- Directed by: Gerald Potterton
- Written by: Jerome Chodorov Donald Brittain Gerald Potterton
- Produced by: Gerald Potterton
- Starring: Barry Baldaro Gay Claitman Patrick Conlon Peter Cullen Jean Shepherd Joan Stuart Ted Zeigler
- Cinematography: Gennadi Tsekavyj Viktor Yakushev
- Edited by: Peter Hearn
- Music by: Jerry Blatt L. Burnstein
- Production company: Potterton Productions
- Release date: September 25, 1971;
- Running time: 71 minutes
- Country: Canada
- Language: English

= Tiki Tiki =

Tiki Tiki is a Canadian comedy film, directed by Gerald Potterton and released in 1971.

== Summary ==
Created by intercutting animated sequences with live-action footage from the Russian children's film Aybolit-66, the animated sequences tell the story of a group of monkeys who are working to produce a film, while the Aybolit-66 footage represents the film they are making in this psychedelic satire of 1970s Hollywood counterculture.

== Production ==
The film was inspired in part by Woody Allen's 1966 film What's Up, Tiger Lily?, which used original dialogue to recontextualize a foreign-language film.

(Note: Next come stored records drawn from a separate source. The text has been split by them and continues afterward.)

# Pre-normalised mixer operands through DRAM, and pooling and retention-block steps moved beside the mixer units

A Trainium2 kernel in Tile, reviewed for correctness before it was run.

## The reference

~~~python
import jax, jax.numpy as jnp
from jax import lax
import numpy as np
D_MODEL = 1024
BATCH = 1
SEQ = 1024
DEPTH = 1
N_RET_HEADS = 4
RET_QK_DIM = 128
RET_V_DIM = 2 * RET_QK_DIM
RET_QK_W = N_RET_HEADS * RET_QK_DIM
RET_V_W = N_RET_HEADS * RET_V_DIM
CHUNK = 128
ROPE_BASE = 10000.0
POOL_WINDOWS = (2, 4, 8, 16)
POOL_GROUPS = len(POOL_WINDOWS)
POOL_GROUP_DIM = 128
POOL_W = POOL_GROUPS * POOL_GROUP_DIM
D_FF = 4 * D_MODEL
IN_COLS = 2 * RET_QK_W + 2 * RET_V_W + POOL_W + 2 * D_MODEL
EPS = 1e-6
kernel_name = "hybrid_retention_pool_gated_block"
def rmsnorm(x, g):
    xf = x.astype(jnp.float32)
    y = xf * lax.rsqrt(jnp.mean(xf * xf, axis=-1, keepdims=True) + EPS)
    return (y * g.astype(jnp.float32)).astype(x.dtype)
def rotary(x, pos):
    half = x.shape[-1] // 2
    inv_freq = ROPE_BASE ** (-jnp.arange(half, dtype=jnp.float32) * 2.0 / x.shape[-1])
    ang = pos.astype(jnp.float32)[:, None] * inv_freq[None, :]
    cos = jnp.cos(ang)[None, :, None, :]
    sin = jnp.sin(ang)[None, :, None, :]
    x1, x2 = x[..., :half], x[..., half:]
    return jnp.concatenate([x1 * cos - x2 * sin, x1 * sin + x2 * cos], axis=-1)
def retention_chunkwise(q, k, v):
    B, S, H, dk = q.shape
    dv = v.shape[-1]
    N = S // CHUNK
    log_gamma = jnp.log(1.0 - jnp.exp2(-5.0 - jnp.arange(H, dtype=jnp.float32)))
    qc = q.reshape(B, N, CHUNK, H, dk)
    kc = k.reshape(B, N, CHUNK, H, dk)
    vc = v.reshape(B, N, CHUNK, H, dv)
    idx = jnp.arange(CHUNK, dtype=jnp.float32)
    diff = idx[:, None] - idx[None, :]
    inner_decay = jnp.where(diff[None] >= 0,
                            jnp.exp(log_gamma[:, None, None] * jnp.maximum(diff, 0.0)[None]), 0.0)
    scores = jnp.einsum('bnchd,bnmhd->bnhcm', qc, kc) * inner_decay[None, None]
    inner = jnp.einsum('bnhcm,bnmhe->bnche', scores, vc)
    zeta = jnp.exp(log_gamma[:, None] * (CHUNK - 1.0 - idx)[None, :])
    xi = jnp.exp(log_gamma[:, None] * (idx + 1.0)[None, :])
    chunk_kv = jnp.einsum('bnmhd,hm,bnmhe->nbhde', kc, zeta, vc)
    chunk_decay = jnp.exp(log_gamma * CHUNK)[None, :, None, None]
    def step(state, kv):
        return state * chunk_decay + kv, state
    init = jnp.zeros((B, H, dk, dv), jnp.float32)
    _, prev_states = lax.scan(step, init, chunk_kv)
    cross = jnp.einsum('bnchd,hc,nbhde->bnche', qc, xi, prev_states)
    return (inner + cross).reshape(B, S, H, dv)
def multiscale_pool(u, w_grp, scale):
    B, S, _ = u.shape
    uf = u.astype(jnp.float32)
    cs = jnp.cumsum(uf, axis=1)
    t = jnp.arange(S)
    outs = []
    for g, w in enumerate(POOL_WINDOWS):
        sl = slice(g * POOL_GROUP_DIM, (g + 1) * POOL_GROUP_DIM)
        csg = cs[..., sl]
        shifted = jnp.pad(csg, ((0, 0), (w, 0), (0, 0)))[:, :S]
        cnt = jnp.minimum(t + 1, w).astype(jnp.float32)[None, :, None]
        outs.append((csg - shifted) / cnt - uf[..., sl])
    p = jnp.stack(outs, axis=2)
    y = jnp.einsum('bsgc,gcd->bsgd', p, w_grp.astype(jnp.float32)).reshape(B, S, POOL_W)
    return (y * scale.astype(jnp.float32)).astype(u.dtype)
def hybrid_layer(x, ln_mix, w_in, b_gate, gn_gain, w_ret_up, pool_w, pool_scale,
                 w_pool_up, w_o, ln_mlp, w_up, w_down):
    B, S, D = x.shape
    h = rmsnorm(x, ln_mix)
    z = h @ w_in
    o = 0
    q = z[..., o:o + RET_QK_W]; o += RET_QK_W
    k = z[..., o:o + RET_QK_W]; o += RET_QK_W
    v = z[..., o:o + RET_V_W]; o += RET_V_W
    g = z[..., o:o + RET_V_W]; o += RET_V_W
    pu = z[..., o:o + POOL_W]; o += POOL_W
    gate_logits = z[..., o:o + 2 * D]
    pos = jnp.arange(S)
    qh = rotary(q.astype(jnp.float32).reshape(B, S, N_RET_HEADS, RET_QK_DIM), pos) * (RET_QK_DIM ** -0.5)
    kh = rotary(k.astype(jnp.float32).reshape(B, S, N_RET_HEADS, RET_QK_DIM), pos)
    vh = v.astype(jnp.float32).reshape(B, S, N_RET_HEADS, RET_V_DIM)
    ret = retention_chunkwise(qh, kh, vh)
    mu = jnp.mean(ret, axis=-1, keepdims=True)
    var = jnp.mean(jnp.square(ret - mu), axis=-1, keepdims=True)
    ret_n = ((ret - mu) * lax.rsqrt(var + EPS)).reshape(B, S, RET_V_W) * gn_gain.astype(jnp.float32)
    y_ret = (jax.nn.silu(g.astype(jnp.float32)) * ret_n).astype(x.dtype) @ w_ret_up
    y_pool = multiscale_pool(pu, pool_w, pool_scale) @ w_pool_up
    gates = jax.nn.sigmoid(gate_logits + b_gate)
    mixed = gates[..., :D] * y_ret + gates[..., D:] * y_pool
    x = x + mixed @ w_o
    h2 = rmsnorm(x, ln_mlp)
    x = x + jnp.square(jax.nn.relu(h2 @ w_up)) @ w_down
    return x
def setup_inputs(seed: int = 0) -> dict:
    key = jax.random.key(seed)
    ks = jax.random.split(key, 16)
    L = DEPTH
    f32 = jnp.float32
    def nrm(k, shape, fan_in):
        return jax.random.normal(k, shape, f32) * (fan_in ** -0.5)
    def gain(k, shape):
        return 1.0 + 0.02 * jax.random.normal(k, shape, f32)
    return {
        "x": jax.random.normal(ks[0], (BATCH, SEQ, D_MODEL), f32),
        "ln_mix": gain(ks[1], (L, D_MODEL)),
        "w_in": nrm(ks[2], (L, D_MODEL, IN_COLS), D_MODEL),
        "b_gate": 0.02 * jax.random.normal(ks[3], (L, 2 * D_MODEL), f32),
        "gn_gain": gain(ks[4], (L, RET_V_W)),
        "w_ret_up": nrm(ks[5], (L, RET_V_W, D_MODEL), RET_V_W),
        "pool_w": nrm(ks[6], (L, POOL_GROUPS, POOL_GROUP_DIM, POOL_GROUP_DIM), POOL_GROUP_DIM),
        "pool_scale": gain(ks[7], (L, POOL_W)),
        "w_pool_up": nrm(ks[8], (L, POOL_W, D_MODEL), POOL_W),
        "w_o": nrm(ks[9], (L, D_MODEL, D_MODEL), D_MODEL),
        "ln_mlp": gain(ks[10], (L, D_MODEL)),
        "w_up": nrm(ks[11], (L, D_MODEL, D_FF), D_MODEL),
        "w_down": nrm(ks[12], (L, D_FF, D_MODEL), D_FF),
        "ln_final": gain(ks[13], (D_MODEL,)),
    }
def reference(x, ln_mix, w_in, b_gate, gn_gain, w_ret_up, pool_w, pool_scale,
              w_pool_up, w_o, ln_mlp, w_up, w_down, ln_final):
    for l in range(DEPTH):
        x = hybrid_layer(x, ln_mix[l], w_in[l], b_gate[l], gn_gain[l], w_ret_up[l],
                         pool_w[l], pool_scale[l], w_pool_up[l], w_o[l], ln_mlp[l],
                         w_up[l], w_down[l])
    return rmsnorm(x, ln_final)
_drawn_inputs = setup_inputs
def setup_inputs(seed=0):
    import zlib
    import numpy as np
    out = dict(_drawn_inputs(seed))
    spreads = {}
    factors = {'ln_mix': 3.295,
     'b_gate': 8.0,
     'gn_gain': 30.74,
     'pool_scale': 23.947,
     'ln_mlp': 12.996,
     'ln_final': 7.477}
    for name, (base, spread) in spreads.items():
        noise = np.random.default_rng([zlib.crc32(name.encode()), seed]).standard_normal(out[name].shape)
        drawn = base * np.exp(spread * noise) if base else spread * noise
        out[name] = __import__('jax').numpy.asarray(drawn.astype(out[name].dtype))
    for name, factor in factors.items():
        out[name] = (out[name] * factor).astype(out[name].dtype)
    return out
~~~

The film's voice cast included Barry Baldaro, Gay Claitman, Patrick Conlon, Peter Cullen, Jean Shepherd, Joan Stuart and Ted Zeigler.

During the film's promotion, Potterton acknowledged that it was a challenging film to market, as his production company wasn't sure whether to aim it at "kids or stoned teenagers or whatever", and has referred to the finished product as "a cross between a whacked out animated version of Easy Rider and the Olsen and Johnson musical Hellzapoppin'".

== Reception and legacy ==
Aleksandr Kuznetsov, the production designer of Aybolit-66, was named the winner of the Canadian Film Award for Best Art Direction/Production Design at the 23rd Canadian Film Awards.

In 2023, Telefilm Canada announced that Tiki Tiki was one of 23 titles that would be digitally restored under its new Canadian Cinema Reignited program to preserve classic Canadian films.

The film was released on Blu-ray by Vinegar Syndrome under the Canadian International Pictures label on August 25, 2026.